* [Try it]
Please copy out all lines of the entries that contain the word "signal".
(Beginning of Given records)
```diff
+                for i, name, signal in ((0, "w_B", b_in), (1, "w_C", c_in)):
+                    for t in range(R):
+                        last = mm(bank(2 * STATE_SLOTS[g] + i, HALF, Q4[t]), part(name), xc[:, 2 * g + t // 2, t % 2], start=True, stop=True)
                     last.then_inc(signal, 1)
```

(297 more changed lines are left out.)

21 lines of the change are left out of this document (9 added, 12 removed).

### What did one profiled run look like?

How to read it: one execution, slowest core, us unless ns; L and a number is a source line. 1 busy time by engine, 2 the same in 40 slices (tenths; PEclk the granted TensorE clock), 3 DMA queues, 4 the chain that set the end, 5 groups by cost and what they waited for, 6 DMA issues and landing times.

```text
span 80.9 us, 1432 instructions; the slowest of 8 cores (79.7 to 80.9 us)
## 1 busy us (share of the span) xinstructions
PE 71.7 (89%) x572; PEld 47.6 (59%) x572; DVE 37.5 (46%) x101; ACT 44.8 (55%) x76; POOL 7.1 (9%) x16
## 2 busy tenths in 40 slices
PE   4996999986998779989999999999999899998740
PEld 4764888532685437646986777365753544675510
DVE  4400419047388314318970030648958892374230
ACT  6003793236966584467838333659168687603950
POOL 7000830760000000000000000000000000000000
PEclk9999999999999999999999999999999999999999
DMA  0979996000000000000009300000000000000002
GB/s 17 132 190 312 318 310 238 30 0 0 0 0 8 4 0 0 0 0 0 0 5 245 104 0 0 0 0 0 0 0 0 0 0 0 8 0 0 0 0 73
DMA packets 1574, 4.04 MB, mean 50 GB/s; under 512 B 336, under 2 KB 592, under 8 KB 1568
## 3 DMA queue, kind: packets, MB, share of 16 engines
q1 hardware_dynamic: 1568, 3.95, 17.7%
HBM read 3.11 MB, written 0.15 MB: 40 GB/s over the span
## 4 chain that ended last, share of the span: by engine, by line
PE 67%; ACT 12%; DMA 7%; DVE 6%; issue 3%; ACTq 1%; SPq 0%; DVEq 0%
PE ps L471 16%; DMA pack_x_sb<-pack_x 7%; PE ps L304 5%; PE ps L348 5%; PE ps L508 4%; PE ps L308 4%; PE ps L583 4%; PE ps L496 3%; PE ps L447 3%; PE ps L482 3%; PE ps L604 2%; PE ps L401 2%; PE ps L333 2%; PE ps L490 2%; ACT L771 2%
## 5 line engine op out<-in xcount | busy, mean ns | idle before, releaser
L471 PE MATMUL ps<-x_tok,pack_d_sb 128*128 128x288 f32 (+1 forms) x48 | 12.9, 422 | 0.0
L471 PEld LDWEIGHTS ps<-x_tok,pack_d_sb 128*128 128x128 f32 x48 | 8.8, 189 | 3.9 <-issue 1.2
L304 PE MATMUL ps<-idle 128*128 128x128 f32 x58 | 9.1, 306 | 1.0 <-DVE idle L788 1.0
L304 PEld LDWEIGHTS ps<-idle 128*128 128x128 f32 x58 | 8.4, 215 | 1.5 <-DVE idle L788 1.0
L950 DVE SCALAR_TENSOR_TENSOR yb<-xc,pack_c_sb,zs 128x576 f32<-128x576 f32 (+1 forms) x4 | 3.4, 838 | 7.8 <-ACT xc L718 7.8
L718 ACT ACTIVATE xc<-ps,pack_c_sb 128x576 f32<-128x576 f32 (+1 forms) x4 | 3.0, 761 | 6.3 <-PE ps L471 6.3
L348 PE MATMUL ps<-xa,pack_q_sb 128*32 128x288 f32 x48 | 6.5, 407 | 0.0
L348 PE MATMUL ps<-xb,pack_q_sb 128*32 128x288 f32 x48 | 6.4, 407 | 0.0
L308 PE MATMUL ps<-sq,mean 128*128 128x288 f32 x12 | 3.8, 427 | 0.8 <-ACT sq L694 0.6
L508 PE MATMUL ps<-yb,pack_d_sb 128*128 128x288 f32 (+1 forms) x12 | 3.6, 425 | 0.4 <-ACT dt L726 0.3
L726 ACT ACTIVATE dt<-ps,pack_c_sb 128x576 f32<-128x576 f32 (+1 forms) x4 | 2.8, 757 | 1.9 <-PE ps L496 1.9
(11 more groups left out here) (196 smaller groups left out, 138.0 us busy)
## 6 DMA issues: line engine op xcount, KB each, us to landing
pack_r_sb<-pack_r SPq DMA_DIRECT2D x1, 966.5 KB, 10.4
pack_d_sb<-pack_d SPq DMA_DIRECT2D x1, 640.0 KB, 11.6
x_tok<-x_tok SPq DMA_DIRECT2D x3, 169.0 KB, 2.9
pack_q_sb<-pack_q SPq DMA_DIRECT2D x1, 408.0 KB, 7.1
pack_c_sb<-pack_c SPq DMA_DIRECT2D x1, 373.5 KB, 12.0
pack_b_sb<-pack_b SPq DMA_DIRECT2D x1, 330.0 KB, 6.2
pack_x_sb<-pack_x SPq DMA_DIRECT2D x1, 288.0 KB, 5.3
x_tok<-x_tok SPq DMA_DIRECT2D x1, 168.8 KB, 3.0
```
(End of Given records)
(Beginning of Given records)
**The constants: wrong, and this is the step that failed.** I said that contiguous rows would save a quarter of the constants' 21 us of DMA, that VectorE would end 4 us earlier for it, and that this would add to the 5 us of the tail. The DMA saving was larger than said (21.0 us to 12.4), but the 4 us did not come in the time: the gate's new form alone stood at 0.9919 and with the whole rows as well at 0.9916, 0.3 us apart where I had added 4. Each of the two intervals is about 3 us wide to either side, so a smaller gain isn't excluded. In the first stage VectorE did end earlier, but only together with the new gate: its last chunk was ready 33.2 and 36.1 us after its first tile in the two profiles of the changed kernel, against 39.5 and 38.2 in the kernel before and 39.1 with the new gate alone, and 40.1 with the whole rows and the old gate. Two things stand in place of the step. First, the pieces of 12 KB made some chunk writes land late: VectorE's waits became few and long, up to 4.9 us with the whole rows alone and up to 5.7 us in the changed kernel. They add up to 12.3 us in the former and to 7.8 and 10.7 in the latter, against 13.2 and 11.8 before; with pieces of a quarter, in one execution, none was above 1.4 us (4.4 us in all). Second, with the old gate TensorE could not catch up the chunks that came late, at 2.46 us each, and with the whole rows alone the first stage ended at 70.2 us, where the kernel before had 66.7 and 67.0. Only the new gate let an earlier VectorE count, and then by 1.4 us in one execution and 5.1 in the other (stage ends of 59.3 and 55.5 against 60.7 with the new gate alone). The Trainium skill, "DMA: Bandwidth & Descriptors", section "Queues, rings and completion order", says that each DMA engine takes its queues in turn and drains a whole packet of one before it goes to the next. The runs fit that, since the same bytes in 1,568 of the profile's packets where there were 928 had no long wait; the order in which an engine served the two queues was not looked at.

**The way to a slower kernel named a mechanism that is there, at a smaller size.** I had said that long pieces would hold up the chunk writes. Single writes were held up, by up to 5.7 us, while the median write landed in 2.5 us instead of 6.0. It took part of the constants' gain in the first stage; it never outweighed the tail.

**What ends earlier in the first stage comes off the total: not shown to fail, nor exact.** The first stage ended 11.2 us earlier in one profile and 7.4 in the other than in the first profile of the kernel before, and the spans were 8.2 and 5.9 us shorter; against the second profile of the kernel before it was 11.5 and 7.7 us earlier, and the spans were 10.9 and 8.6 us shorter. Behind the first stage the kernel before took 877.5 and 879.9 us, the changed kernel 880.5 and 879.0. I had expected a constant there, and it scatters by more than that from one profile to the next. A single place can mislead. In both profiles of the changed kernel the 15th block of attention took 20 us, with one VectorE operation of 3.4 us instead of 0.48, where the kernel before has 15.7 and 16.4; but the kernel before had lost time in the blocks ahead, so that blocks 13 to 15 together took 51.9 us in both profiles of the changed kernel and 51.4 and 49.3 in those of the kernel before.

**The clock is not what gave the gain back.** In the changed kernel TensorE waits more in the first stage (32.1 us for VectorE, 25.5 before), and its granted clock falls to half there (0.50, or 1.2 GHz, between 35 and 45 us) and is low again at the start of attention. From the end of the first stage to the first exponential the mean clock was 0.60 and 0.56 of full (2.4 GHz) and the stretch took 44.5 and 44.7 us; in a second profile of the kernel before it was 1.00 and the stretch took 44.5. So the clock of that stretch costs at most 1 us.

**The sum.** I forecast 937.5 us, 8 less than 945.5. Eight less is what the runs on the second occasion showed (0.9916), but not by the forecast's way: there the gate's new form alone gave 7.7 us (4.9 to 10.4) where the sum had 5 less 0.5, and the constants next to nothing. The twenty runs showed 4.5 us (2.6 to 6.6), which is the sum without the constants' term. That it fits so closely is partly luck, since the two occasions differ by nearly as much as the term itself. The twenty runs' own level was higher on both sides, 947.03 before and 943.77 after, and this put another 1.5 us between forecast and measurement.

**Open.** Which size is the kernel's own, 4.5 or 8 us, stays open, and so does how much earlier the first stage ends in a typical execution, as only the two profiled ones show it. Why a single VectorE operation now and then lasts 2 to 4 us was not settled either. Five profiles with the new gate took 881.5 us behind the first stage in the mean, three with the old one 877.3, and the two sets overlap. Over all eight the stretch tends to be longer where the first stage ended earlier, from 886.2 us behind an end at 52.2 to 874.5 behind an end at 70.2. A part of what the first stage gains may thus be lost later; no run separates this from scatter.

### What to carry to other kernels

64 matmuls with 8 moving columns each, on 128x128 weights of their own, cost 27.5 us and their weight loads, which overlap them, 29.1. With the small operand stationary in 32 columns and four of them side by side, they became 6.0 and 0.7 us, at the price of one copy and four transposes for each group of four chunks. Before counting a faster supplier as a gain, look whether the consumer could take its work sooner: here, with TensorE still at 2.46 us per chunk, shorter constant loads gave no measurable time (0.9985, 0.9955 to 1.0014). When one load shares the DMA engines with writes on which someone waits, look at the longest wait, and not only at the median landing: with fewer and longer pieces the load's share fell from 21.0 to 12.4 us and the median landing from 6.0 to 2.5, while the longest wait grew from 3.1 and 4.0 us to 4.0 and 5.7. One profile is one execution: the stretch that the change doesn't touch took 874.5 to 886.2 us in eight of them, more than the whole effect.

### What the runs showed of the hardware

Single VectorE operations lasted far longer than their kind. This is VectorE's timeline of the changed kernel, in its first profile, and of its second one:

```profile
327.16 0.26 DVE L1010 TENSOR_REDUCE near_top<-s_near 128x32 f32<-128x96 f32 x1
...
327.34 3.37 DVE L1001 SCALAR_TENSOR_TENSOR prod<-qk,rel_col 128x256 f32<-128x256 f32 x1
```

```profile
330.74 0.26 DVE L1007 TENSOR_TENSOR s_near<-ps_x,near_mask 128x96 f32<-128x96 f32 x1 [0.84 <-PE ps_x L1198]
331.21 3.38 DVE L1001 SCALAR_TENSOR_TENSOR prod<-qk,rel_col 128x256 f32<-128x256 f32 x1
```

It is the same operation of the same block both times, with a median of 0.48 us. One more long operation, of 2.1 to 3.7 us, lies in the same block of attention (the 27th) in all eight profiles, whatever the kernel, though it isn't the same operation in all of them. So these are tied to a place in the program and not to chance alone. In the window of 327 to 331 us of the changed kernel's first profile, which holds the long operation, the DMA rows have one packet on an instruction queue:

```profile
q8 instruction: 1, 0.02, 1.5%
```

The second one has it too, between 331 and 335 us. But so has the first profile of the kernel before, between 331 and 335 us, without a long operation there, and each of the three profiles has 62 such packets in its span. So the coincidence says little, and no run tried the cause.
(End of Given records)
* [Answer box]
+                for i, name, signal in ((0, "w_B", b_in), (1, "w_C", c_in)):
                     last.then_inc(signal, 1)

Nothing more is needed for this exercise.